The data suggests that adoption is far from random. Across college basketball, roughly 24% of men’s players wear undershirts compared to 64% of women’s players (Power Five). But averages only tell part of the story. On the men’s side, undershirt usage is scattered: 15 men’s teams have zero players wearing undershirts, and no men’s team reaches even 90% roster adoption. In contrast, women’s basketball shows clear clustering. Fourteen women’s teams have 90% or more of their roster wearing undershirts, and nearly 80% of women’s teams have at least half their players wearing one.
Conference trends reinforce the divide
On the men’s side, usage remains low across the board, topping out in the Big 12 at just over 30% per roster. The SEC and Big Ten each feature multiple teams with no undershirts at all. Women’s basketball tells a different story. Every conference averages above 60%, with the Big 12 and Big Ten leading the way and multiple teams approaching full uniformity.

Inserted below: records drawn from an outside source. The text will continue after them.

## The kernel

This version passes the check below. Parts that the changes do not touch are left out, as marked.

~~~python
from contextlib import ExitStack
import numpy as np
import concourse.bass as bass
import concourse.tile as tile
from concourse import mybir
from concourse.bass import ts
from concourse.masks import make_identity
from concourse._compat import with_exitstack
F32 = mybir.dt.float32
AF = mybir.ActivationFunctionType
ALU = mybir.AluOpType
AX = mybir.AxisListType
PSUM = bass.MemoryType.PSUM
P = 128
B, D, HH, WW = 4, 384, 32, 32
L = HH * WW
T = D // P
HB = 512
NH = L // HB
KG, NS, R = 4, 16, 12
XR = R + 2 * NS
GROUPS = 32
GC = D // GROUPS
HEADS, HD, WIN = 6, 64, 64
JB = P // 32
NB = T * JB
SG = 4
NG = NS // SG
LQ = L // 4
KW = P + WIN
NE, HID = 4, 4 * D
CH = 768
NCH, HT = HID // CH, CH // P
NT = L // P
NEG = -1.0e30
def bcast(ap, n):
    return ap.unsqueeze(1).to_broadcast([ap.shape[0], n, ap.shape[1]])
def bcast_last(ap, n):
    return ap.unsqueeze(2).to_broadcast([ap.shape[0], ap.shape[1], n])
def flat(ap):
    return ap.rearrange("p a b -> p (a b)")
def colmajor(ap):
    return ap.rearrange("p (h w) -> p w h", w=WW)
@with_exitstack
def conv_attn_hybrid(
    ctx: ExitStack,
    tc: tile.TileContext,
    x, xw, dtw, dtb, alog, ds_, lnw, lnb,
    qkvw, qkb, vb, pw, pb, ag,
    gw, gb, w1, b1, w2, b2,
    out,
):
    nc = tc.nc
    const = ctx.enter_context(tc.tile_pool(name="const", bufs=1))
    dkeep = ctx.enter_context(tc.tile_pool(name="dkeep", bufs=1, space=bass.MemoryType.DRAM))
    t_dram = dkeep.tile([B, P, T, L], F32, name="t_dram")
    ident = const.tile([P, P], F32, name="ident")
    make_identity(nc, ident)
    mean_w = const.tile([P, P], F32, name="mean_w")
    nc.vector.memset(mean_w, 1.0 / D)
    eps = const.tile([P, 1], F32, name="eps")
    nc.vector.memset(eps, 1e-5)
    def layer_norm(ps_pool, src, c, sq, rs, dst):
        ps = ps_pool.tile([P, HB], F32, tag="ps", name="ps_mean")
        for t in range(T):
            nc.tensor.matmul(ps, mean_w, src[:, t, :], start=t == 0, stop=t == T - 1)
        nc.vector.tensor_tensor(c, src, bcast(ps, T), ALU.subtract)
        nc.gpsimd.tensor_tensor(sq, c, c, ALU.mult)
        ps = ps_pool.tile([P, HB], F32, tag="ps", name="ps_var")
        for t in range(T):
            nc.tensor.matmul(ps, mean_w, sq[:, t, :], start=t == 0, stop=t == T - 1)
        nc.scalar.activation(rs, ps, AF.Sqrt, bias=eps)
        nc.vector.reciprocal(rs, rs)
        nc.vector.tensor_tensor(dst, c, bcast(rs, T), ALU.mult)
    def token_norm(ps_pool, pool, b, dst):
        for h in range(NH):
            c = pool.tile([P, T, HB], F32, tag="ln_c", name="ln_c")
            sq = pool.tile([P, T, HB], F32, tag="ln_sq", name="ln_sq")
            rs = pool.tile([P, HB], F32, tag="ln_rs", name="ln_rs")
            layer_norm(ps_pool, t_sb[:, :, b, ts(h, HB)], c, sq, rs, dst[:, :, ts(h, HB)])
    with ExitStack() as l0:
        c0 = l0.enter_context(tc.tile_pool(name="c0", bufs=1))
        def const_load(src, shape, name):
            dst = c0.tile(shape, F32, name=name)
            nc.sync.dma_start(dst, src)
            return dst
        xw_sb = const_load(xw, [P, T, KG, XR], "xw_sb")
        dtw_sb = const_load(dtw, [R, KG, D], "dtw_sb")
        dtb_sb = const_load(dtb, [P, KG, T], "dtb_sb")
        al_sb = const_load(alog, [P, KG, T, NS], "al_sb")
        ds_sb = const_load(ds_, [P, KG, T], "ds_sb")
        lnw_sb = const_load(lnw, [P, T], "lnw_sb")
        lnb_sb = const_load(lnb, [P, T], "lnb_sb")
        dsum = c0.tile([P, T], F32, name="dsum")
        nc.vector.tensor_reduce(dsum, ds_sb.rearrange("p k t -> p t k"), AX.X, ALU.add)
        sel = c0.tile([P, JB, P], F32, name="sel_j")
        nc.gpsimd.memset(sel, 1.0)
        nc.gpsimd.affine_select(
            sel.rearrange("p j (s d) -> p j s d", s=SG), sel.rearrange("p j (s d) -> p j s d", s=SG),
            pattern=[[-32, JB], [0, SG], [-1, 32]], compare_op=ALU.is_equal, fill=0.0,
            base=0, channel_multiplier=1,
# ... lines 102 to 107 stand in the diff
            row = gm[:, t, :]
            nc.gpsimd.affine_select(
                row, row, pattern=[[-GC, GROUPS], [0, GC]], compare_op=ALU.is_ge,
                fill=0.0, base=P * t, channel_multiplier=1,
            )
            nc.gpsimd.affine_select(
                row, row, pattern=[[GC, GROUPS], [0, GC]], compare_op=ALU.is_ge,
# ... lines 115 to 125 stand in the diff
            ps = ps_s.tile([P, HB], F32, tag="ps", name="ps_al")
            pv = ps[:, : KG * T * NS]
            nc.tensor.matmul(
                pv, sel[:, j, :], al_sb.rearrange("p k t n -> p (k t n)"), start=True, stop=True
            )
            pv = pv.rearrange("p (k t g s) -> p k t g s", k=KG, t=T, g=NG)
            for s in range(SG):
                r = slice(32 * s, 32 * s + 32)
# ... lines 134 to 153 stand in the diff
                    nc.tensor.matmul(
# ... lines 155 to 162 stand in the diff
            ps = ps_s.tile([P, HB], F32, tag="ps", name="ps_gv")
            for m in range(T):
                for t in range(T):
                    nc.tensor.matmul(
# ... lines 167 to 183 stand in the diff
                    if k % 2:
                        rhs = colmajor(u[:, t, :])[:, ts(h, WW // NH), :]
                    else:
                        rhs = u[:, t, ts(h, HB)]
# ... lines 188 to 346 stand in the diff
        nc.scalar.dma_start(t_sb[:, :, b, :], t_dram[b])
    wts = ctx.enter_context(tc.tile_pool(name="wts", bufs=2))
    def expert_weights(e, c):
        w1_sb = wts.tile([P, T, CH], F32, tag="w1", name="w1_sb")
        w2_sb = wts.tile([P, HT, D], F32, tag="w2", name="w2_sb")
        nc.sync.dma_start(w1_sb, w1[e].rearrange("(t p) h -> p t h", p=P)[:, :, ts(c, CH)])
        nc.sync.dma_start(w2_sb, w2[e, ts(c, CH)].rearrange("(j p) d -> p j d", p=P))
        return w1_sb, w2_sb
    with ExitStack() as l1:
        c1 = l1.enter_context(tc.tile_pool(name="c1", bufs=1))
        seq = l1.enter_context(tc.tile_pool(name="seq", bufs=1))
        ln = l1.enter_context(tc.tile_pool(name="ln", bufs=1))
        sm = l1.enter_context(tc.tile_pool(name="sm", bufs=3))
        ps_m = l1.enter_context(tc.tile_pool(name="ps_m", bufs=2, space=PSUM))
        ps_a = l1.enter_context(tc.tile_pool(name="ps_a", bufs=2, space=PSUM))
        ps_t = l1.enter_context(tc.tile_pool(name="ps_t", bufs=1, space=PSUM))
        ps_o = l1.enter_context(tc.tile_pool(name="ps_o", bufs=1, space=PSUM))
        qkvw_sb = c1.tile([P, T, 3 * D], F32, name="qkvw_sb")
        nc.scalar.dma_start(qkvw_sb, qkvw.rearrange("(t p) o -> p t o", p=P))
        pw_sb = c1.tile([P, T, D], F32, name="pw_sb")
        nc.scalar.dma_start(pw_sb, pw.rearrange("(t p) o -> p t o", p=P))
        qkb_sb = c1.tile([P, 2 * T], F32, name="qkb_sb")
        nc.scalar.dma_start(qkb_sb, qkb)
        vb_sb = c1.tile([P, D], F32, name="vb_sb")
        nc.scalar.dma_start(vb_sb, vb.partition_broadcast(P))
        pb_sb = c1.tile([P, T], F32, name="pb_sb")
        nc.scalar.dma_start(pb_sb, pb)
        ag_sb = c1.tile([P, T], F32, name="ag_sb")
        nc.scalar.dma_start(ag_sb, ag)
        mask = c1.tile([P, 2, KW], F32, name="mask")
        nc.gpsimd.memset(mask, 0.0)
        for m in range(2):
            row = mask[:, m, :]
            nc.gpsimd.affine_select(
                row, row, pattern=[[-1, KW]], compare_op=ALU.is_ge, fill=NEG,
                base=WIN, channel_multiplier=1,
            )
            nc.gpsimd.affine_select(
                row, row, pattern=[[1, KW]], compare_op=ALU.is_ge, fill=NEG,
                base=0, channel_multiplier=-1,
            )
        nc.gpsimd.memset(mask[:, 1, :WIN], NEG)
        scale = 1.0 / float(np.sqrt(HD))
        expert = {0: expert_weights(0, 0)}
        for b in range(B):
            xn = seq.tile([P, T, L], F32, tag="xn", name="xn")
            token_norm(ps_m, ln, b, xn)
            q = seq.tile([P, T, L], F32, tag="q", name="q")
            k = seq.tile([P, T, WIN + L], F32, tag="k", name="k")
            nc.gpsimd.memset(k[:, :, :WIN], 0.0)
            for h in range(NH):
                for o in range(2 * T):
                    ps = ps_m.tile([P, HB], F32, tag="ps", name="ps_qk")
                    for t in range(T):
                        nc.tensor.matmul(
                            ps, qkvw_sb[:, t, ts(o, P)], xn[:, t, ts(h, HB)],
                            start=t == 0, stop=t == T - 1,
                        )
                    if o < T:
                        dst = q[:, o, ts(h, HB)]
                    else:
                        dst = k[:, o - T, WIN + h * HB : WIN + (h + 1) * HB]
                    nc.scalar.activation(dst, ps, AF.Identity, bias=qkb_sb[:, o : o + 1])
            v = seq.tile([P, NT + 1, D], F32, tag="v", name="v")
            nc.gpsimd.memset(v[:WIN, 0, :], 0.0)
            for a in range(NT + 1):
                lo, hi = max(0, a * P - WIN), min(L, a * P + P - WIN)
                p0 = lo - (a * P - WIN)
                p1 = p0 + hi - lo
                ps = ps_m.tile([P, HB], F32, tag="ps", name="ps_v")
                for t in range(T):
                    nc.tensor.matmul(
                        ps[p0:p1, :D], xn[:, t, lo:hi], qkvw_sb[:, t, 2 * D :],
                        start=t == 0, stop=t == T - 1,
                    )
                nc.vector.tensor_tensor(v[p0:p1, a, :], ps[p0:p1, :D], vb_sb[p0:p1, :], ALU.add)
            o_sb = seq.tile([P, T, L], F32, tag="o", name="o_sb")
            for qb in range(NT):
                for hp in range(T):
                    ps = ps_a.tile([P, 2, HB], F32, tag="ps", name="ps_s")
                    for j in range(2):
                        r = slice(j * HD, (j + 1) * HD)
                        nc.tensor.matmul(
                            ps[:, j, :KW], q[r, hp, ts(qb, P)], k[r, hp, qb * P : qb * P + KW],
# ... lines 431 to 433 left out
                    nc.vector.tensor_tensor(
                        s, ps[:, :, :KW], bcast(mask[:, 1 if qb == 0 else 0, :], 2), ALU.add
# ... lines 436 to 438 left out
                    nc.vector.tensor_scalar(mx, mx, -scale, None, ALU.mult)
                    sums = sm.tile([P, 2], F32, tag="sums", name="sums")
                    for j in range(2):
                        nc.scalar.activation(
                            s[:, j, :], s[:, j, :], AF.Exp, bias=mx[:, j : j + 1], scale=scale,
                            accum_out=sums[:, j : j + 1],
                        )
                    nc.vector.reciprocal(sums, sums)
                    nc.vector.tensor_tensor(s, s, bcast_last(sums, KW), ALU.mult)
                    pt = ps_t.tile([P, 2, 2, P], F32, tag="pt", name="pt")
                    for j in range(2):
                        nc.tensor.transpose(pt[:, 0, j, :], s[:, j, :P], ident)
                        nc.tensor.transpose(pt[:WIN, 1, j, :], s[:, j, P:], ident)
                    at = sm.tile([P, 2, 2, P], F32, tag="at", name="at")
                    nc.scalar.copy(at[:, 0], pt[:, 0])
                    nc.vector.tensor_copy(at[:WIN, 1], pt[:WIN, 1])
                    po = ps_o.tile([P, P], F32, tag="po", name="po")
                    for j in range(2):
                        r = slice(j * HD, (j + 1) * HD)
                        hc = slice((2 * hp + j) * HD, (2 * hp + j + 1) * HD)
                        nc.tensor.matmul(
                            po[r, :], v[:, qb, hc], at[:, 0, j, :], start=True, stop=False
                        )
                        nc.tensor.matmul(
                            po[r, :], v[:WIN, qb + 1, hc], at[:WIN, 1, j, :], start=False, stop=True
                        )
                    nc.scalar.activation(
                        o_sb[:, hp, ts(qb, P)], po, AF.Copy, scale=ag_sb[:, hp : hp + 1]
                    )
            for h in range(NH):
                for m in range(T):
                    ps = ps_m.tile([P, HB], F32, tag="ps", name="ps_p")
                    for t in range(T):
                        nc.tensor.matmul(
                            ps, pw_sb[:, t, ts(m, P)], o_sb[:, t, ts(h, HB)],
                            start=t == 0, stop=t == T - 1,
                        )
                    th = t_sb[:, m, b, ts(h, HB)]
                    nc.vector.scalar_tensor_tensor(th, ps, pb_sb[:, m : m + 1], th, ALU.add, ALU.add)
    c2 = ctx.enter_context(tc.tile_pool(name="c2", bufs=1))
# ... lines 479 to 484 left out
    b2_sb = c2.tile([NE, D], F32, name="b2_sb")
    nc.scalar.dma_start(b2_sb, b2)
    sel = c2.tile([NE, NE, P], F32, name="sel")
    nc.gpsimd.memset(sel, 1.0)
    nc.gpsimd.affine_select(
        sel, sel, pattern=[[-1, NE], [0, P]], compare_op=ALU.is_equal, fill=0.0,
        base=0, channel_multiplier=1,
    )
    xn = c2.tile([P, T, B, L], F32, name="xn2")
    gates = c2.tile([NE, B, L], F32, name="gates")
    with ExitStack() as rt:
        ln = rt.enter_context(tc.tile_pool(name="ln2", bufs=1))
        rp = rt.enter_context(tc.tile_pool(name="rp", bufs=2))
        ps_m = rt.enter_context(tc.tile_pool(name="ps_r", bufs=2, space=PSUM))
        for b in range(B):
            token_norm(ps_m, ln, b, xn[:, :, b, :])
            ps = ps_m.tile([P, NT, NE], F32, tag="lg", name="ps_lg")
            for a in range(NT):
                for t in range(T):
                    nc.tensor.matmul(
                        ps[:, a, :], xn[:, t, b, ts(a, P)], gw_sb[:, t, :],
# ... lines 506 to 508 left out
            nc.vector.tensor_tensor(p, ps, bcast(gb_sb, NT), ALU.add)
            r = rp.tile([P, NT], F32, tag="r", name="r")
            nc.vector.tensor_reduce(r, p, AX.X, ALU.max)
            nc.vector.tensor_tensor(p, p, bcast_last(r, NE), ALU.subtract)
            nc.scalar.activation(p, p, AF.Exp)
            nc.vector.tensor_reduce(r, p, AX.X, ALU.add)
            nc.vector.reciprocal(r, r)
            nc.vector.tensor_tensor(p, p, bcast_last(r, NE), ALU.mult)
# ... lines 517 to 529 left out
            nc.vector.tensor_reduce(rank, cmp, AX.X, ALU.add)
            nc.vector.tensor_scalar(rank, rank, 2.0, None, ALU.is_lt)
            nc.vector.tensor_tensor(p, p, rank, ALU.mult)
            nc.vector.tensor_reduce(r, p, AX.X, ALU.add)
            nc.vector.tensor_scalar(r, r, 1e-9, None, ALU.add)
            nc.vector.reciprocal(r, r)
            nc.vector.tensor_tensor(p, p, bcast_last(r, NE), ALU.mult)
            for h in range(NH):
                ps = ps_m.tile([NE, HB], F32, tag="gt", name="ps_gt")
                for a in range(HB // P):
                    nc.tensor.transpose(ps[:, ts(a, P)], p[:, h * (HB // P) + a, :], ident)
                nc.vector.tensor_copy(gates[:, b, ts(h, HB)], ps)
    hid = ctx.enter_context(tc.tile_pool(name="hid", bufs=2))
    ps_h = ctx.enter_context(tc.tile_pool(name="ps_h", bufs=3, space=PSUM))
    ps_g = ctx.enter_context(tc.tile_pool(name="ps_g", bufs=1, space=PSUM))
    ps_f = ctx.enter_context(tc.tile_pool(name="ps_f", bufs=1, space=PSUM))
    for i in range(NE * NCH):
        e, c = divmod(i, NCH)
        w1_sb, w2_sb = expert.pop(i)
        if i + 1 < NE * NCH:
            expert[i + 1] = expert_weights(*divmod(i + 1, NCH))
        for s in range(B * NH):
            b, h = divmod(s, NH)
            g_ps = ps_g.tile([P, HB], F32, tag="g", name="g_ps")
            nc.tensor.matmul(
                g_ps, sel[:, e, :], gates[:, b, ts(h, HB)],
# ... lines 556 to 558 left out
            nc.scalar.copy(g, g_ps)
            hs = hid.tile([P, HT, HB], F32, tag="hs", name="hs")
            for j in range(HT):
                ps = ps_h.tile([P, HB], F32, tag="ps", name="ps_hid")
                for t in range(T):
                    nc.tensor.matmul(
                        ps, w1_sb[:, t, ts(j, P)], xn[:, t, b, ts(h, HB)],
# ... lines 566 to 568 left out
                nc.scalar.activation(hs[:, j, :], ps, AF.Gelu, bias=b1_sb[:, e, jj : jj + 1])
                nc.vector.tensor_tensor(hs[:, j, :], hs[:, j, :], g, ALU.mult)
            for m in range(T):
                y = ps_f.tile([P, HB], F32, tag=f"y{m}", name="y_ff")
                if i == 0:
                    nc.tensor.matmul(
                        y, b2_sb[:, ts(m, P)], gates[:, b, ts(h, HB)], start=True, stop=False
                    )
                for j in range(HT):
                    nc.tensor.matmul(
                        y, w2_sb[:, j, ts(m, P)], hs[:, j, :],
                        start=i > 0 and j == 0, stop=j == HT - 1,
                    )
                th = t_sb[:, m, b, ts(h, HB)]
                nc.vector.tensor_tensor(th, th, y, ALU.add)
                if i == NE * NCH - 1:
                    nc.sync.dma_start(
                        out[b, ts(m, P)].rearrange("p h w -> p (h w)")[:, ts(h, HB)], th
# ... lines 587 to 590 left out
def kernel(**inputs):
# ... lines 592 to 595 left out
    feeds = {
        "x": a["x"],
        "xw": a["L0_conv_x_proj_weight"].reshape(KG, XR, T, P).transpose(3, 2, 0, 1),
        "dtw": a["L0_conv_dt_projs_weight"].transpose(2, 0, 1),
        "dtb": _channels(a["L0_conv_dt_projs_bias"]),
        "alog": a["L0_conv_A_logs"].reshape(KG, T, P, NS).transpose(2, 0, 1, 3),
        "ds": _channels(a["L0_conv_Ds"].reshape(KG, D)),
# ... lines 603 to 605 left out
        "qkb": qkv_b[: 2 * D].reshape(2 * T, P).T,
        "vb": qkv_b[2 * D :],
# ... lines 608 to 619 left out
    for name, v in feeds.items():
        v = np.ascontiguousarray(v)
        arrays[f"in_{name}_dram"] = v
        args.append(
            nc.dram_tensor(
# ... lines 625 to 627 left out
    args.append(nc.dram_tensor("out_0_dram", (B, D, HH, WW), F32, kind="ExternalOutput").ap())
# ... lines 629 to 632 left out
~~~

For Sydney Richards, that uniformity was evident immediately. “Undershirts, honestly, in college it was kind of like the first thing you got,” she said, describing how quickly the habit appeared once she arrived at Cal Poly “In summer workouts, a lot of people would wear that.”
On women’s teams, the choice not to wear one could stand out. “If you didn't wear one, then everybody would be like ‘what the hell, why you have your arms out’.” That reaction helps explain why women’s undershirt usage clusters so high. Consistency becomes part of the visual identity. In practice, undershirts can be utilised to differentiate teams, so because of that, “Everybody has to wear the same undershirt.” So the usage is standard, establishing this conformity early on.

Men’s basketball operates differently
Undershirts are common, but rarely uniform. Austin Rotroff experienced that split firsthand at Duquesne. “Out of my 50-something teammates, I had at least 45 of them wear an undershirt on a regular basis,” he said. Even so, he emphasised that it was rarely debated. “The decision to wear one or not is not really a huge topic of discussion for us; it's just kind of personal preference.”
Comfort often drives that preference
“Some of the jerseys that we wore… were a little bit rougher and heavier,” which made undershirts practical rather than symbolic. Richards pointed to another factor that crosses every side of the game: sweat. “A lot of people played in long sleeve compressions because they sweated a lot.” In that sense, undershirts are less about style and more about endurance- small adaptations to a season that demands constant output.
Still, undershirts didn’t erase individuality entirely. Richards chose short sleeves after getting a tattoo her freshman year, while teammates rolled up jerseys or cuffs to show theirs. Those small decisions highlight what the data suggests: undershirts aren’t a mandate, but they are part of a shared visual language- one learned quickly, especially in women’s basketball.
That language feels far more specific to the American college system
After both players moved on to professional basketball, the difference was immediate. “The jerseys were softer and probably more comfortable,” and Rotroff no longer wears an undershirt. Richards still does.
Which brings the conversation back to aesthetics. In college sports, looking the part matters. On the men’s side, undershirts function largely as a choice- common, practical, but optional. On the women’s side, they operate closer to expectation, shaped by teammates, program culture, and visual consistency. Neither is written into a rulebook. Both are learned. And in a sport increasingly defined by how it looks as much as how it plays, undershirts have quietly become one of the ways college basketball teaches players what professionalism is supposed to look like.